Der Fernschnellzug donnerte bereits weiter. Er hatte an dieser Station nur einen sehr kurzen Aufenthalt, und sie beide waren auch die einzige Reisenden, die ihn hier verlassen hatten.
Fast zwei Stunden lang hatten sie im selben Abteil gesessen. Dr. Baltes hatte mehrmals versucht, ein Gespräch in Gang zu bringen, aber die junge Dame erwies sich als außerordentlich wortkarg. Ihre Antworten beschränkten sich fast immer auf ja oder nein. Schließlich hatte er es aufgegeben und sich hinter seiner Zeitung verschanzt.
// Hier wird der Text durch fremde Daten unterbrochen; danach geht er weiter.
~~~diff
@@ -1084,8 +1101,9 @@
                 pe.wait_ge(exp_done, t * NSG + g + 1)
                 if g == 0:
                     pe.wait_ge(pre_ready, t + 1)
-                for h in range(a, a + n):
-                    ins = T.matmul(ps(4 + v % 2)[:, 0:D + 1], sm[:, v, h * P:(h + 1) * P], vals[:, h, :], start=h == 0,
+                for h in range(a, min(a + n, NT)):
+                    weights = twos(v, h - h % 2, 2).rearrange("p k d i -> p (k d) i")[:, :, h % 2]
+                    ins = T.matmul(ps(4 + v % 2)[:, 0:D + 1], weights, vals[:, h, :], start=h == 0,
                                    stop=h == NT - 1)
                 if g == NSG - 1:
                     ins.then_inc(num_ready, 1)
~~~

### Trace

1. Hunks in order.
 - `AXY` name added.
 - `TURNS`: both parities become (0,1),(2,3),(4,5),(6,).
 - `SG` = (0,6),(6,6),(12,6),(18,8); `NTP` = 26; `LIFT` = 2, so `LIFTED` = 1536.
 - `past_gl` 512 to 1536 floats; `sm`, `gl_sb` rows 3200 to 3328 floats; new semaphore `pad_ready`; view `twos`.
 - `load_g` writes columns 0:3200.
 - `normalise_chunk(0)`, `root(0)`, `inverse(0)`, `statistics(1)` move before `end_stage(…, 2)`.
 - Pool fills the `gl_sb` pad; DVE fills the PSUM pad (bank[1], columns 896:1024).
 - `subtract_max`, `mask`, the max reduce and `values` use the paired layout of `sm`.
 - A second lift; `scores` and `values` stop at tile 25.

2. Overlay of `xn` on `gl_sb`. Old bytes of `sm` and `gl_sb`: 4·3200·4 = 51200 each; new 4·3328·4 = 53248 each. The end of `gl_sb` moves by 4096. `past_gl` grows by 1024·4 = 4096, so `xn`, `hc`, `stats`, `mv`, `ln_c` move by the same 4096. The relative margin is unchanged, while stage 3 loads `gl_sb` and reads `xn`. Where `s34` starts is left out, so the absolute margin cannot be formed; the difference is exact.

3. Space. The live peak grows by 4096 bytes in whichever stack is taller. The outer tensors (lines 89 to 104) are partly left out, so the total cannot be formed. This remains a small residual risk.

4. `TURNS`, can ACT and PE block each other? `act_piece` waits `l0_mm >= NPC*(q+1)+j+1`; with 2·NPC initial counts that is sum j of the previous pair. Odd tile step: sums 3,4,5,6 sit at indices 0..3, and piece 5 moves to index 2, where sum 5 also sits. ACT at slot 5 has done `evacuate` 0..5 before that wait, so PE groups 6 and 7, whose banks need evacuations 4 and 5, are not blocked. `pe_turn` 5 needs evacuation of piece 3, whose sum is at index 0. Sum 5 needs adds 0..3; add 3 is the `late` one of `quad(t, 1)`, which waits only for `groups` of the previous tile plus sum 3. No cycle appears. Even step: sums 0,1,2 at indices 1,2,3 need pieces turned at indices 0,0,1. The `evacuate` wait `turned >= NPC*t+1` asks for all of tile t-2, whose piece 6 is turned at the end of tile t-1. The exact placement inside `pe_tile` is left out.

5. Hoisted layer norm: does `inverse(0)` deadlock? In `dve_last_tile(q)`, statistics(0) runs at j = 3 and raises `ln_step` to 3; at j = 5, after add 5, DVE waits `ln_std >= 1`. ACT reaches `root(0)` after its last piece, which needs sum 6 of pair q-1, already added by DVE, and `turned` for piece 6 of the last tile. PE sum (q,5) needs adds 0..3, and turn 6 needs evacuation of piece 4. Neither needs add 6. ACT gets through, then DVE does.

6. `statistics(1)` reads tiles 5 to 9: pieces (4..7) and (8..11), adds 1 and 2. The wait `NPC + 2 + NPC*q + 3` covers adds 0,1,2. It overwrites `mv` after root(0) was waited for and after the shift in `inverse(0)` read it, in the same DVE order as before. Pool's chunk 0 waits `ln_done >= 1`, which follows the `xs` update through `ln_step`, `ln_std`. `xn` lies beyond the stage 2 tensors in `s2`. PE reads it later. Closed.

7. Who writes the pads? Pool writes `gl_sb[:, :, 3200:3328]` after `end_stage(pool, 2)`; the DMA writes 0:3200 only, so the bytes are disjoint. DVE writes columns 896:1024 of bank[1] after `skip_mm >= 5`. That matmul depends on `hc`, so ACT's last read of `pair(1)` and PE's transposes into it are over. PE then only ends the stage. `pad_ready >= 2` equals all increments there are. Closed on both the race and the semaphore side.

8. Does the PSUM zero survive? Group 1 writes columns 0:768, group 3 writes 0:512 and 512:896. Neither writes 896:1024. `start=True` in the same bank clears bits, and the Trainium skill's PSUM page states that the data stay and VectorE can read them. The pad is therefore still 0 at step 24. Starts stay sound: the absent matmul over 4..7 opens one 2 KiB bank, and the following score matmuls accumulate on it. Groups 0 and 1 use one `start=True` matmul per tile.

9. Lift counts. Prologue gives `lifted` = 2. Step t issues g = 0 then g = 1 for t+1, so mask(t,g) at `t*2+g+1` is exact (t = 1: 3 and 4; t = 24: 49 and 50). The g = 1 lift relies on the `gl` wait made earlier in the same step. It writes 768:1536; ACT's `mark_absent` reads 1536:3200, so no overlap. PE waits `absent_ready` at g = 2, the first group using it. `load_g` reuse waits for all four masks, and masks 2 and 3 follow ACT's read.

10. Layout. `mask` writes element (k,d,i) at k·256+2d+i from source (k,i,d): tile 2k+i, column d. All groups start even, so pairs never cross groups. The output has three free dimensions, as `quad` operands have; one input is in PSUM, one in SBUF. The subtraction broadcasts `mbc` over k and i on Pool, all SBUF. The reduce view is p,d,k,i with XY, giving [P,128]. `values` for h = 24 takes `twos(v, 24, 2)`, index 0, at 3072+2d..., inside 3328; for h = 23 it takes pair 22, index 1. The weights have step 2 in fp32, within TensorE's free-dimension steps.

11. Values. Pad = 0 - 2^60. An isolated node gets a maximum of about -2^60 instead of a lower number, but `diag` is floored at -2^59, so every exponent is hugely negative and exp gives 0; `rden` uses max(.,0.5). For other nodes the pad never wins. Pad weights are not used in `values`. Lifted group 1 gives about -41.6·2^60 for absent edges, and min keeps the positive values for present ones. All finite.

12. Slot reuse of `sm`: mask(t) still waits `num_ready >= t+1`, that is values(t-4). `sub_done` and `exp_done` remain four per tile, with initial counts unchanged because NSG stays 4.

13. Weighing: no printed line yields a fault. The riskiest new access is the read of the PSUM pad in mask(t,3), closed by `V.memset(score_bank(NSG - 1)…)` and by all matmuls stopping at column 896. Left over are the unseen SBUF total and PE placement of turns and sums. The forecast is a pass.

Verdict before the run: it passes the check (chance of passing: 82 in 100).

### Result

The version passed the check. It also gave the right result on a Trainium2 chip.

Nun standen sie also hier auf dem Bahnsteig. Die junge Dame blickte sich unschlüssig und auch ein wenig unsicher um.
Sie hatte kurz geschnittenes blondes Haar und herrliche dunkle, samtbraune Augen. Das Gesicht war schmal und zart, der rote Mund wirkte ein wenig herb, doch das unterstrich nur noch den aparten Reiz dieses Gesichts.
Ein weißer, glockig geschnittener Rock und ein blauer Blazer ließen ahnen, daß sie eine makellose Figur besaß. Die langen, schlanken Beine steckten in hellen Strümpfen, die weißen Sandalen waren schick und wohl trotzdem bequem – alles in allem also ein recht erfreulicher Anblick.
»Kann ich Ihnen behilflich sein?« fragte Dr. Baltes jetzt, denn es war ihm klar, daß die junge Dame sich hier nicht auskannte.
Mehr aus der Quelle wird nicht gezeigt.